Records contained in a dataset:
--- START ---

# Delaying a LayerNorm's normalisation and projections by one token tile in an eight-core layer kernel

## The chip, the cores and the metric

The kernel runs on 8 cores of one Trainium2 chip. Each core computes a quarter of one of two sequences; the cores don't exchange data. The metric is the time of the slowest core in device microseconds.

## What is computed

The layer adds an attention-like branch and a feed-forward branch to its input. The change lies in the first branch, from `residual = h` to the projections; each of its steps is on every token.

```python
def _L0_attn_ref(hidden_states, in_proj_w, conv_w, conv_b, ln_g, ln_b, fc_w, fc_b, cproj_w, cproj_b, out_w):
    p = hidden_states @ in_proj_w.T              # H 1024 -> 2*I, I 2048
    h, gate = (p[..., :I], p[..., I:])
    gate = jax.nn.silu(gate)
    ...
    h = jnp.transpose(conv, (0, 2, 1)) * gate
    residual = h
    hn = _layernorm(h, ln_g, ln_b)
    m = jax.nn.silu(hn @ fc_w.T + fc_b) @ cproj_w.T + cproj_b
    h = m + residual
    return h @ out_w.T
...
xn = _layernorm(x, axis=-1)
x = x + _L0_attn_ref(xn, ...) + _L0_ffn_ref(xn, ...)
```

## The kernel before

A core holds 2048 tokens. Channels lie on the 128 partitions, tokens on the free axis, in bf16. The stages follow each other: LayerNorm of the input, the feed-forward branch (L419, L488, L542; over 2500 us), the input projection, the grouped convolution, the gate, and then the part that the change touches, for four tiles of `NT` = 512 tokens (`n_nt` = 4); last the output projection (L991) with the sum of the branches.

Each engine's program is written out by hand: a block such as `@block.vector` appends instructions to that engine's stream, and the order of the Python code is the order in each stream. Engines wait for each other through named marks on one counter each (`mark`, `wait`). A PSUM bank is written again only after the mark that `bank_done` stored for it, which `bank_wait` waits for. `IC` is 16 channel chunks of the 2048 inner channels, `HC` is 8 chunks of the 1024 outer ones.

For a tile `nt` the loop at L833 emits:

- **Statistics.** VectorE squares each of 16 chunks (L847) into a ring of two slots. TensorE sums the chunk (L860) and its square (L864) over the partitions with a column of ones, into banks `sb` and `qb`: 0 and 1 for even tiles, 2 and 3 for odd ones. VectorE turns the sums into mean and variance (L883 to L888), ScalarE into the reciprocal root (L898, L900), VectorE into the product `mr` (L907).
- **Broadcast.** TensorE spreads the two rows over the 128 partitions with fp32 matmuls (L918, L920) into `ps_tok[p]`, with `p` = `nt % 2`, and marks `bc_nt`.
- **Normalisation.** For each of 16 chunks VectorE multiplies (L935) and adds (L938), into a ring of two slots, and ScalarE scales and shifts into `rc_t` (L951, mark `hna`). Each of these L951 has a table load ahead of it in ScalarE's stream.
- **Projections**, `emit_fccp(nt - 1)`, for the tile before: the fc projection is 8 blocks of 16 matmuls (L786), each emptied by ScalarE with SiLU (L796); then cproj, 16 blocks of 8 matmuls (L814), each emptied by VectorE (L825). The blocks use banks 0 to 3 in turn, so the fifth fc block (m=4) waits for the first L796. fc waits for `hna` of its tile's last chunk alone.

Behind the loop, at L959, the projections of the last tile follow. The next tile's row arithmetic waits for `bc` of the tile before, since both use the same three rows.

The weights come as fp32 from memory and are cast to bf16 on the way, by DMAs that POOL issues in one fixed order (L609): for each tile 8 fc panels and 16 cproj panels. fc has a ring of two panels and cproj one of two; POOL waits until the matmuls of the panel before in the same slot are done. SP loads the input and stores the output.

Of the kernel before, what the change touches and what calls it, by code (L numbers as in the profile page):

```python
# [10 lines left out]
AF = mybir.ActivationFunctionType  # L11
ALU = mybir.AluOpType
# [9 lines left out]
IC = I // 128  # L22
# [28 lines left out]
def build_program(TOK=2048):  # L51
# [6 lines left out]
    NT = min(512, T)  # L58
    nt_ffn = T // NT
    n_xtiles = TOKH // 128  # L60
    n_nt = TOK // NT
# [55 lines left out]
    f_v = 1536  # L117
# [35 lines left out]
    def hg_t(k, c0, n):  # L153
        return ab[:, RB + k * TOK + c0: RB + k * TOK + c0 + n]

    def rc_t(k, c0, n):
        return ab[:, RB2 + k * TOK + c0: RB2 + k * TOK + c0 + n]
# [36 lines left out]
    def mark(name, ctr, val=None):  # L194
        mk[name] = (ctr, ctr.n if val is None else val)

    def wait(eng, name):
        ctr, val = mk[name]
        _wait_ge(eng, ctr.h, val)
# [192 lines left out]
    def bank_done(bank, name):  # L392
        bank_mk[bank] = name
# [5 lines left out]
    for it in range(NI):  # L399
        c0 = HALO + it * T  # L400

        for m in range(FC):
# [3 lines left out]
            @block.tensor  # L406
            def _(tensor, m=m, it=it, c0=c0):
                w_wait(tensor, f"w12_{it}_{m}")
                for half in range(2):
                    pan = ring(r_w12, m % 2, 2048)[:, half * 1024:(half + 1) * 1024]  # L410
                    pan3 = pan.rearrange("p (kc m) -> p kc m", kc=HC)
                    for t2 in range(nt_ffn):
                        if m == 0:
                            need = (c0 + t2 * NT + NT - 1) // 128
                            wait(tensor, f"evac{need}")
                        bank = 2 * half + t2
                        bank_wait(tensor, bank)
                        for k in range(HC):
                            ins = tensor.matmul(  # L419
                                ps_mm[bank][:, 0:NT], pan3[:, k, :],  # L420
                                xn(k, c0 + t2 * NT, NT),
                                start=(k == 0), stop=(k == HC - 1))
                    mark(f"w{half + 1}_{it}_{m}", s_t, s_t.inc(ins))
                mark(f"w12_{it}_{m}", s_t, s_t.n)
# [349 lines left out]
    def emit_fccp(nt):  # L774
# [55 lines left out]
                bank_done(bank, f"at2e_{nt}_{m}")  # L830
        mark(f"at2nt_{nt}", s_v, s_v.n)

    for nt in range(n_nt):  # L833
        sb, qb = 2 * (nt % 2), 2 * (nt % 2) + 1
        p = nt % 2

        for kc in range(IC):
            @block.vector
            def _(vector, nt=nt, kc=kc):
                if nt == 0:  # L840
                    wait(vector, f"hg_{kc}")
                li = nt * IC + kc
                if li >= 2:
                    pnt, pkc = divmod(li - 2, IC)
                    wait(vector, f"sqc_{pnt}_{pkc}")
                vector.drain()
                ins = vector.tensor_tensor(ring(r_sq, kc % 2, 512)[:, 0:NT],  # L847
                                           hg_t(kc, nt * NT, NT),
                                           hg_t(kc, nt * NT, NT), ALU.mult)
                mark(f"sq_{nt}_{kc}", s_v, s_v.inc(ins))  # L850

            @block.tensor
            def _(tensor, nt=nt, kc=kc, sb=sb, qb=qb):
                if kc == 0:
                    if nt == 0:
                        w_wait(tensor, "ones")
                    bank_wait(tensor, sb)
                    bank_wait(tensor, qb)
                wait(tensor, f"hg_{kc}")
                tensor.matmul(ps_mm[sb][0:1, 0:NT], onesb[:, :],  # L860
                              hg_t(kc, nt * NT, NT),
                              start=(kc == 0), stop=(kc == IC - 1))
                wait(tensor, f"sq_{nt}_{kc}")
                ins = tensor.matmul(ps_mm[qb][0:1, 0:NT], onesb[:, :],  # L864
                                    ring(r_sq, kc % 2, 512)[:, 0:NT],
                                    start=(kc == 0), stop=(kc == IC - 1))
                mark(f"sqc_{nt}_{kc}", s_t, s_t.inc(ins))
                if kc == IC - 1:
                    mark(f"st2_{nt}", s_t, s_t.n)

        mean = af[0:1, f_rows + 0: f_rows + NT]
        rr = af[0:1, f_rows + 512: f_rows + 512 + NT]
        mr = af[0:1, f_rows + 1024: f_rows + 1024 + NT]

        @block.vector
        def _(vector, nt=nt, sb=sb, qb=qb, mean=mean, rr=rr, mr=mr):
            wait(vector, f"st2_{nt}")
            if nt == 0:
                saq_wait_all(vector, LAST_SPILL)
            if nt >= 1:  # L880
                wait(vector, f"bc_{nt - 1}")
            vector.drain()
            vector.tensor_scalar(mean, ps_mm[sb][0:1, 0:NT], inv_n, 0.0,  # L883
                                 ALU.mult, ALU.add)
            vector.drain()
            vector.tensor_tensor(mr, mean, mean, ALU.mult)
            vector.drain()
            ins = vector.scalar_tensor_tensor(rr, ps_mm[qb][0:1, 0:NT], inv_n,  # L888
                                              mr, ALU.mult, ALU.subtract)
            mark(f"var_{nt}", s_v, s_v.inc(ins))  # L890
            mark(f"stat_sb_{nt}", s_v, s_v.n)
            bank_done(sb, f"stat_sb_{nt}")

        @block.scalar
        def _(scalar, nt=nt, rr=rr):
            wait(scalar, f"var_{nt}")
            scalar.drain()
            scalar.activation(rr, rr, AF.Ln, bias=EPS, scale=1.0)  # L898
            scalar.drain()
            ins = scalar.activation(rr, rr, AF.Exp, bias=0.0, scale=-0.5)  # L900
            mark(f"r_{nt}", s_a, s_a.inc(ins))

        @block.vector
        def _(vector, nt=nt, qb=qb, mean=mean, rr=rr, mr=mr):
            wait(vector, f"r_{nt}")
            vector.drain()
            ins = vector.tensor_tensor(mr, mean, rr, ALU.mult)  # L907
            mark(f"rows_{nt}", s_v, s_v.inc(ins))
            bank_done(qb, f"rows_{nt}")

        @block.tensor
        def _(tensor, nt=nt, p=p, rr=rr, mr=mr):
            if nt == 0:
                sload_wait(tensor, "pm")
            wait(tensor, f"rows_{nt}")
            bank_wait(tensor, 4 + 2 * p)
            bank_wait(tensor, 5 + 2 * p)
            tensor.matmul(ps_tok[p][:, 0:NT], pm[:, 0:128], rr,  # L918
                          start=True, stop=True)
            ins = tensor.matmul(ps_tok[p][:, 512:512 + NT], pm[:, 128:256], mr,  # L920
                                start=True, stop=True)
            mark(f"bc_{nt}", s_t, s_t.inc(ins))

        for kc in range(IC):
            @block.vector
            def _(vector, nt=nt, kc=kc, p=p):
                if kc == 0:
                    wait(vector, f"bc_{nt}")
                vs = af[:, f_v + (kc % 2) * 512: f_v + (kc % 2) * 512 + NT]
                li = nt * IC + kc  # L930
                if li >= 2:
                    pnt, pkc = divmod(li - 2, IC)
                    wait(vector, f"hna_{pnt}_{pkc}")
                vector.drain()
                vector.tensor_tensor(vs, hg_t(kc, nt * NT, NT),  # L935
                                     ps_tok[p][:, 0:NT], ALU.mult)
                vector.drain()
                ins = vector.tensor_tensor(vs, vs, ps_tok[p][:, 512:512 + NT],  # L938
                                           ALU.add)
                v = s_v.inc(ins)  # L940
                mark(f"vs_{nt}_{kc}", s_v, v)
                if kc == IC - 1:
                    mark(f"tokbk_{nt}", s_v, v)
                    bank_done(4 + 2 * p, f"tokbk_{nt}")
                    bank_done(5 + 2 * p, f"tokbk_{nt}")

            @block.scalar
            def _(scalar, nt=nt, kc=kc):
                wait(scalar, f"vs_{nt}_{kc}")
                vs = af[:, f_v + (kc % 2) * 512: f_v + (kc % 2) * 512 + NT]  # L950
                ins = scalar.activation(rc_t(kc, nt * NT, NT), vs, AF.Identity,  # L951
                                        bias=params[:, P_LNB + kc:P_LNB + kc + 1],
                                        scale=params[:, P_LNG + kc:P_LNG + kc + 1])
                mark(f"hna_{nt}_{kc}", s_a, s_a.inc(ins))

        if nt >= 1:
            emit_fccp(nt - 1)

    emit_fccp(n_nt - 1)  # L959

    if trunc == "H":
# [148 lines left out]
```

--- END ---

About this exercise: In the records, locate each line holding the string "None" and copy it.

Solution to this exercise:
    def mark(name, ctr, val=None):  # L194
        mk[name] = (ctr, ctr.n if val is None else val)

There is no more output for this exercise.